Data for processing:
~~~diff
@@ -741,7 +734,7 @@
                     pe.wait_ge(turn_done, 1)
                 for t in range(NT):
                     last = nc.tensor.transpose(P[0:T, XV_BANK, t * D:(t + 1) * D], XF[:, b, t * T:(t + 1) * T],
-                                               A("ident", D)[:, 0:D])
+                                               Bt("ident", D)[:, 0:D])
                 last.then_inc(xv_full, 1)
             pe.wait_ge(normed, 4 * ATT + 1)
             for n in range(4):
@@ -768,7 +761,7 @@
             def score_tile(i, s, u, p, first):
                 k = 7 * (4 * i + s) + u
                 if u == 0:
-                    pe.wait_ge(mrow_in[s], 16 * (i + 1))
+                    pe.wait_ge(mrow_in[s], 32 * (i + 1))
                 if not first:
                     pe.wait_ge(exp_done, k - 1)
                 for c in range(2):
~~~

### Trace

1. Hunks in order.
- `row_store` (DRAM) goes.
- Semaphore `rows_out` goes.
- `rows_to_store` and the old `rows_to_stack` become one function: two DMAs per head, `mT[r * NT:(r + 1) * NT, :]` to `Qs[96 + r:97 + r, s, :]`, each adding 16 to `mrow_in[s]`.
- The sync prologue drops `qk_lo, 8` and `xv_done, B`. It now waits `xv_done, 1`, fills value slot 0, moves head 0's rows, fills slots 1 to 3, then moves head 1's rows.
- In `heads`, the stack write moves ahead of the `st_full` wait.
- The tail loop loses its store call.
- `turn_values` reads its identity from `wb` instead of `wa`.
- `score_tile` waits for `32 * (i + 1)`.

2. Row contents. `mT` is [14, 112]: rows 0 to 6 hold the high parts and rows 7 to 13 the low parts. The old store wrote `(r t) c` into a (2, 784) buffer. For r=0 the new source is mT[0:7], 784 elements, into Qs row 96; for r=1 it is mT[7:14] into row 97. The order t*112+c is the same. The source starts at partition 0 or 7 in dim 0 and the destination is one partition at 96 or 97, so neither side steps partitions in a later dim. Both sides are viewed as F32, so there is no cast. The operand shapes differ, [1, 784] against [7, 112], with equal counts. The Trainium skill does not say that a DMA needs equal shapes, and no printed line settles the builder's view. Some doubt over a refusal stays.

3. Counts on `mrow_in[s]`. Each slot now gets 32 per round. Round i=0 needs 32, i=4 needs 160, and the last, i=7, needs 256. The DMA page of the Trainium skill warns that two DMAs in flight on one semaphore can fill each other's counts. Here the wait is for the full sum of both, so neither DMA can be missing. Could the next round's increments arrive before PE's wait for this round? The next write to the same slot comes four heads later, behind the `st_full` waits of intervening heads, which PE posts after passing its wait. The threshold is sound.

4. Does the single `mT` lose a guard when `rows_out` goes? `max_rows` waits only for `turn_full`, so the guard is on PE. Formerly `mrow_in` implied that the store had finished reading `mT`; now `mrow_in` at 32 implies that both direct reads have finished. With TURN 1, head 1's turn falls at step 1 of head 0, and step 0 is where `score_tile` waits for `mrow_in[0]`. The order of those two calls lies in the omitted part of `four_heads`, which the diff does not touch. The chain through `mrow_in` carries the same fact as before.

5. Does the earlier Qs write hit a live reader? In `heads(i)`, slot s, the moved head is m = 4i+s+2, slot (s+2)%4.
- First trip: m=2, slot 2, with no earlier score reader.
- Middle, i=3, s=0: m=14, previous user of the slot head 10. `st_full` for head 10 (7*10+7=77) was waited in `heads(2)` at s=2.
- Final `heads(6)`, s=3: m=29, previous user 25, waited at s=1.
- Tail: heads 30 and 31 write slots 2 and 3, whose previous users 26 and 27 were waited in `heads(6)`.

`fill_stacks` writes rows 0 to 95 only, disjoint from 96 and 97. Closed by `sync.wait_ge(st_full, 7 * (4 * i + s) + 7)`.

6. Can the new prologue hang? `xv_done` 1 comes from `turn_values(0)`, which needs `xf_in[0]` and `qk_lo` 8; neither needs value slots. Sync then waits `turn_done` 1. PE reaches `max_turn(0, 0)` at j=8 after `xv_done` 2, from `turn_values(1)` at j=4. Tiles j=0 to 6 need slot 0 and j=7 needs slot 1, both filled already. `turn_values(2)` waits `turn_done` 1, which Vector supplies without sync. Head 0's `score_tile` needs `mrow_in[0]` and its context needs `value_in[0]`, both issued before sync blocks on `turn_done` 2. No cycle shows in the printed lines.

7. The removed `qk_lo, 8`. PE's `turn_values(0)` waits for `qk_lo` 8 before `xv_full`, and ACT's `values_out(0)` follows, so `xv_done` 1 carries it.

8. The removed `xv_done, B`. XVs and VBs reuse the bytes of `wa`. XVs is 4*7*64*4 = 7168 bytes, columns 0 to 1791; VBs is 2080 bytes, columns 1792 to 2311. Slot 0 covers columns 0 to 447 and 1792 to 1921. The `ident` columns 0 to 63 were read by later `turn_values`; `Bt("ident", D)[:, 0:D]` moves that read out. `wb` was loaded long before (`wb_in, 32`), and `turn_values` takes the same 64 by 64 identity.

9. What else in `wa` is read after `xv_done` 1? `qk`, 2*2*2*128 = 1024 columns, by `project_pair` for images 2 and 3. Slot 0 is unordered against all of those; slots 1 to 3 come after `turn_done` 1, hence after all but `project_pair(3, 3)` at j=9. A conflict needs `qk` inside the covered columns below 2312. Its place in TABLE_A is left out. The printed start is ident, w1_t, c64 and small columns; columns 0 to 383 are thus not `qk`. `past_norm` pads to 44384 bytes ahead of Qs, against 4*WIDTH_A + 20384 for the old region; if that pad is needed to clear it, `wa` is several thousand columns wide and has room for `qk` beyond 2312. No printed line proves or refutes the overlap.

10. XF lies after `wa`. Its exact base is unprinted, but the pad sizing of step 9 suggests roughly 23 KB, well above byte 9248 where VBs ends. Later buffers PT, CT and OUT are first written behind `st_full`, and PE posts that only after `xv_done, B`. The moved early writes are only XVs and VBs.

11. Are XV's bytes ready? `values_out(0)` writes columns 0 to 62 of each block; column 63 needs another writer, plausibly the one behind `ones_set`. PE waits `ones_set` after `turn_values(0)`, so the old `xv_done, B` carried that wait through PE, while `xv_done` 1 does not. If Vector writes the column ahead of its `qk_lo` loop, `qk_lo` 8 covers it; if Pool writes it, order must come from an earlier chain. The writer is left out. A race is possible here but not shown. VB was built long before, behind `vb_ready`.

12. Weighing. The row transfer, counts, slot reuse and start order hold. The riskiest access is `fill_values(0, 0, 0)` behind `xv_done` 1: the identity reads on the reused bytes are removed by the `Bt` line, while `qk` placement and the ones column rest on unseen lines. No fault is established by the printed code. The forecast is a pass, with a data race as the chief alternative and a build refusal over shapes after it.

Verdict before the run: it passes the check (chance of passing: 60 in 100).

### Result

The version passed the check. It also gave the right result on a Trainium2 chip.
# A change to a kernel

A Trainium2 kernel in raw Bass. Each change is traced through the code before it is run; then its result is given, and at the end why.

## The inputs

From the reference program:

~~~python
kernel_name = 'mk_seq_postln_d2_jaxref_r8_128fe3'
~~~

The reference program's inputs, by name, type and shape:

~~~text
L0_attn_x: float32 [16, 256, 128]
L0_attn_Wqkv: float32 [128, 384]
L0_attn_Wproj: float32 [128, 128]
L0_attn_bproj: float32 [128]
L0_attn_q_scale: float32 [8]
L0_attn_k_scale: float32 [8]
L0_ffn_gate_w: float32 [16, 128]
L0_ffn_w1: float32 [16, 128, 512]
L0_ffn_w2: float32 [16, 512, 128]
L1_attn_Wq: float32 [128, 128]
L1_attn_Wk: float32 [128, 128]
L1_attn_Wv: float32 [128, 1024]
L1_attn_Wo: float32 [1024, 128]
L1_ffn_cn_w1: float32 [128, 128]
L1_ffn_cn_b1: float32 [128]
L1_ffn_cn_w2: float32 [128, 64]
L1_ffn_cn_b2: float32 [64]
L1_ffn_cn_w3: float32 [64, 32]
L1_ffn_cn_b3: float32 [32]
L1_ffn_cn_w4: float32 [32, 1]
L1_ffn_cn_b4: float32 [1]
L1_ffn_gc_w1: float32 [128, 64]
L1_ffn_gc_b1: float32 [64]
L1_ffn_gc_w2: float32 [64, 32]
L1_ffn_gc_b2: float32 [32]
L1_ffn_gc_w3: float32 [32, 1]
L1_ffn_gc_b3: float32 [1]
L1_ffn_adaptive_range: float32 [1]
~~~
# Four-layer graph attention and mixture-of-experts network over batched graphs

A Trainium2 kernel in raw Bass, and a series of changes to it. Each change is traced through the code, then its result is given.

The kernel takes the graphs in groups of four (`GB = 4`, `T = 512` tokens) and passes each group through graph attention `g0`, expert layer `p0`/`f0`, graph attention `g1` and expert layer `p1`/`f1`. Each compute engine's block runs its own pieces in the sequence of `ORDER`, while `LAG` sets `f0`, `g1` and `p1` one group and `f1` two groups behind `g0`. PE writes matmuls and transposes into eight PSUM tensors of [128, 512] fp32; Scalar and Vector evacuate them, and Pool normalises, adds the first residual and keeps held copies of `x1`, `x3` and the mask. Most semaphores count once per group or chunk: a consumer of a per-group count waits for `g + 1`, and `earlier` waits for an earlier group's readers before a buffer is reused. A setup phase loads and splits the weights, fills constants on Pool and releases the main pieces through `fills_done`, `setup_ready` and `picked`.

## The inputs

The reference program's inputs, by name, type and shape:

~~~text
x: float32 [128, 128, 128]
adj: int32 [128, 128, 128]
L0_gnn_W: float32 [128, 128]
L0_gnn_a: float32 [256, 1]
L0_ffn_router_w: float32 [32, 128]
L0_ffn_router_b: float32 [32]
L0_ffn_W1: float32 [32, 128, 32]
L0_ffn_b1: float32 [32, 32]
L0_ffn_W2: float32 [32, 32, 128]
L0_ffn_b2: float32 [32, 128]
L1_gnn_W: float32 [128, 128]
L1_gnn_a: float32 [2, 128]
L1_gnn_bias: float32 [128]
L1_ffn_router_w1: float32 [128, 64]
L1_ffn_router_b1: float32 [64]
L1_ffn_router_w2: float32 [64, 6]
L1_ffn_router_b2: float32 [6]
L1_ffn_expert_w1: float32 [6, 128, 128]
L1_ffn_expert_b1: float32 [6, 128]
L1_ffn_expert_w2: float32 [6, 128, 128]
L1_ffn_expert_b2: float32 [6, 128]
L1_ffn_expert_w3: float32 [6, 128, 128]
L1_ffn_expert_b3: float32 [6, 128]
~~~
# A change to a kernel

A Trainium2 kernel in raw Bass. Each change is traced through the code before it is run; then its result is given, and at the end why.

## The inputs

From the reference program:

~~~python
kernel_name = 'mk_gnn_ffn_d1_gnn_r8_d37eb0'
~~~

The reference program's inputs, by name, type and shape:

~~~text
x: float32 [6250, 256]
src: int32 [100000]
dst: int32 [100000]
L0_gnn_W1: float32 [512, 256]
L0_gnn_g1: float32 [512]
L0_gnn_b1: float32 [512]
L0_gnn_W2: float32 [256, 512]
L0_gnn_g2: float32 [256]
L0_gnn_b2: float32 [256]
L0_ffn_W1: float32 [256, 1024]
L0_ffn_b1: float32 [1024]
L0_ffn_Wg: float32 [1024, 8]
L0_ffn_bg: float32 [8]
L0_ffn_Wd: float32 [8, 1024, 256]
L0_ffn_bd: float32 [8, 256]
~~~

Activity:
Show, from the records above, every line that includes "waited".

Result for this task:
- Middle, i=3, s=0: m=14, previous user of the slot head 10. `st_full` for head 10 (7*10+7=77) was waited in `heads(2)` at s=2.
- Final `heads(6)`, s=3: m=29, previous user 25, waited at s=1.
- Tail: heads 30 and 31 write slots 2 and 3, whose previous users 26 and 27 were waited in `heads(6)`.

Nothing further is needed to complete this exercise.